A profissional é graduada em Psicologia (Centro Universitário UNA), pós-graduada em Intervenção Psicossocial no Contexto das Políticas Públicas pela mesma instituição, mestranda em Psicologia Social (UFMG). É membro do Comitê Gestor da Rede de Enfrentamento à Violência Contra a Mulher da Região Metropolitana de Belo Horizonte e gerente do Programa Mediação de Conflitos na Secretaria de Estado de Justiça e Segurança Pública de Minas Gerais (SEJUSP/MG).

Como a intervenção psicossocial, como um processo que visa aumentar a capacidade de desenvolvimento das pessoas e da comunidade, pode contribuir para a efetivação de ações antirracistas, nas políticas públicas?

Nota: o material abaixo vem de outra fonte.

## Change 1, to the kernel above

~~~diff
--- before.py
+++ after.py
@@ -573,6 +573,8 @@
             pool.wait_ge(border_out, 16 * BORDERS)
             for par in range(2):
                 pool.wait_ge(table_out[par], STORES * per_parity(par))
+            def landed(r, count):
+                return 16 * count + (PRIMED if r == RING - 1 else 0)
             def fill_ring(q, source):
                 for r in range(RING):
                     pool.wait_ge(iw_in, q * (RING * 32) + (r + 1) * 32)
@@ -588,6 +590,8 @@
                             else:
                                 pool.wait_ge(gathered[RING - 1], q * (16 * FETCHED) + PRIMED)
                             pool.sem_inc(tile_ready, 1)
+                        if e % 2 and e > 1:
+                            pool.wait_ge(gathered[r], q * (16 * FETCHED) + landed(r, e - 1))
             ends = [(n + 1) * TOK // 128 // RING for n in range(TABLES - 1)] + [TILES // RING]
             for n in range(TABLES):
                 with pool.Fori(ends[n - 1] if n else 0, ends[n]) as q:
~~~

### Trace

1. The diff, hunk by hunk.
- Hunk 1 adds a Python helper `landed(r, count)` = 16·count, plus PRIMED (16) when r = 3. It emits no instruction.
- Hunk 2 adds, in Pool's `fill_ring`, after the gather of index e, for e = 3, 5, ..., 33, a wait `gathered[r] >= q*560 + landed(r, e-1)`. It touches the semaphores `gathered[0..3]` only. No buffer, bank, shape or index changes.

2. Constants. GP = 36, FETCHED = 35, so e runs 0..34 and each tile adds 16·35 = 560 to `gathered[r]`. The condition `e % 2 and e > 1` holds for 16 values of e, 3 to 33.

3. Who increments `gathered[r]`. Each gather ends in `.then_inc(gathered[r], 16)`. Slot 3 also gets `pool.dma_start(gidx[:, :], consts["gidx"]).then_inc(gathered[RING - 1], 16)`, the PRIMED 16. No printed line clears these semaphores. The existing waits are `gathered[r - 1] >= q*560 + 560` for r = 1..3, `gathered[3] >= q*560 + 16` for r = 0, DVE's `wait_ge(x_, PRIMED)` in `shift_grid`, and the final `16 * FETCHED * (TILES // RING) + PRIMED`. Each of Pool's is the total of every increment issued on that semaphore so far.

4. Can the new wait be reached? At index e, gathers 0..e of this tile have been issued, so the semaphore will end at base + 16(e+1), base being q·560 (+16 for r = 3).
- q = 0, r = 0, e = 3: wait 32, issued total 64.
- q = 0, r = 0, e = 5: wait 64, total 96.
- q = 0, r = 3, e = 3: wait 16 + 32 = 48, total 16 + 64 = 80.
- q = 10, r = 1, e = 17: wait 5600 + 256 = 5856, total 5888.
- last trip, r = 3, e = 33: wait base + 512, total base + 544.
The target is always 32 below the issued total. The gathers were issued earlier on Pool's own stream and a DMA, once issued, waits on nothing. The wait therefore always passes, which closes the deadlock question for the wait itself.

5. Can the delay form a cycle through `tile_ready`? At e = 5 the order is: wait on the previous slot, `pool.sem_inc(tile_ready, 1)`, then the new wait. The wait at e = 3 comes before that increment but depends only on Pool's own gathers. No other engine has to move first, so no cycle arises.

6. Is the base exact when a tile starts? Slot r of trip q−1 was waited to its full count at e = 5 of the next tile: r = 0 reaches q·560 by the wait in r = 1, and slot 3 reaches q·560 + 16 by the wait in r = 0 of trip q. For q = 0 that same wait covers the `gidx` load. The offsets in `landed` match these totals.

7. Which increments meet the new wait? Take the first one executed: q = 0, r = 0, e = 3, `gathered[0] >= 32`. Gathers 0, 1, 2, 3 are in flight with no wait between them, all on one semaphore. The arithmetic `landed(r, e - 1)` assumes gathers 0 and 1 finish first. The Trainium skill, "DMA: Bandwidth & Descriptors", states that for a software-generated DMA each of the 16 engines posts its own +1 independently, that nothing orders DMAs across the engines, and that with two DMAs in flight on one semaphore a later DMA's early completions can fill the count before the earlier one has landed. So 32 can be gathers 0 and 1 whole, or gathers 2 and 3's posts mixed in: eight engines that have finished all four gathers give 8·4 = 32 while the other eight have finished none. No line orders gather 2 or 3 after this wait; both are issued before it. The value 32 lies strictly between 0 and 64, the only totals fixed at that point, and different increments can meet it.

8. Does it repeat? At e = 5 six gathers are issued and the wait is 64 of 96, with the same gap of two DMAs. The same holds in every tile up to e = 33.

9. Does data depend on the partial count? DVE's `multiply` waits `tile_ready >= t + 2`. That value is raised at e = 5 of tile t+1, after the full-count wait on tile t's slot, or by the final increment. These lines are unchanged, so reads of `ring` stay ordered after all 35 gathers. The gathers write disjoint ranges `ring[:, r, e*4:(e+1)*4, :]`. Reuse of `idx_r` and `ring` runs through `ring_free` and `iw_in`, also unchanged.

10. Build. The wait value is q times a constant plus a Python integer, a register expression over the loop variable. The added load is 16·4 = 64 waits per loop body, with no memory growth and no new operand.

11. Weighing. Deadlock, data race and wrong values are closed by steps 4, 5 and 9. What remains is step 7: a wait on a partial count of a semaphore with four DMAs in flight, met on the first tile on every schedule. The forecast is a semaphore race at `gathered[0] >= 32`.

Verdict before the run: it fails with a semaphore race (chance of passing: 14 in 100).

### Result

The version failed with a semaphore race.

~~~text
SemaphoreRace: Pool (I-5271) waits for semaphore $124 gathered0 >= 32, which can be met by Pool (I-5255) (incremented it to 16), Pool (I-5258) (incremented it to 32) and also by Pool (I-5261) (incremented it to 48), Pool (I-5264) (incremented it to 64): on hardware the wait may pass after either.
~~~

Compreendemos que as políticas públicas são programas desenvolvidos pelo estado para garantir e efetivar os direitos previstos dentro da Constituição Federal. A intervenção psicossocial possibilita melhores condições humana e de qualidade de vida, visa facilitar o bem- estar, mapeando as necessidades do indivíduo e da comunidade. Penso que a intervenção psicossocial é uma ferramenta importante na luta antirracitsa, pois atua para e com a comunidade. Promovemos a escuta e compreendemos os marcadores de opressão, que criminalizam e excluem certos grupos sociais. Tais análises são fundamentais para propormos ações assertivas para o enfrentamento ao racismo e nos responsabilizarmos dentro desse processo, sejamos nós pessoas negras, não negras, atuantes dentro das políticas públicas e a sociedade civil. Precisamos de uma Psicologia que se comprometa com a efetivação e com a garantia dos direitos e que luta pelo combate da discriminação racial.

Como a categoria Psi acredita que as metodologias escolares possam ocorrer de maneira mais concreta e precisa nesta luta?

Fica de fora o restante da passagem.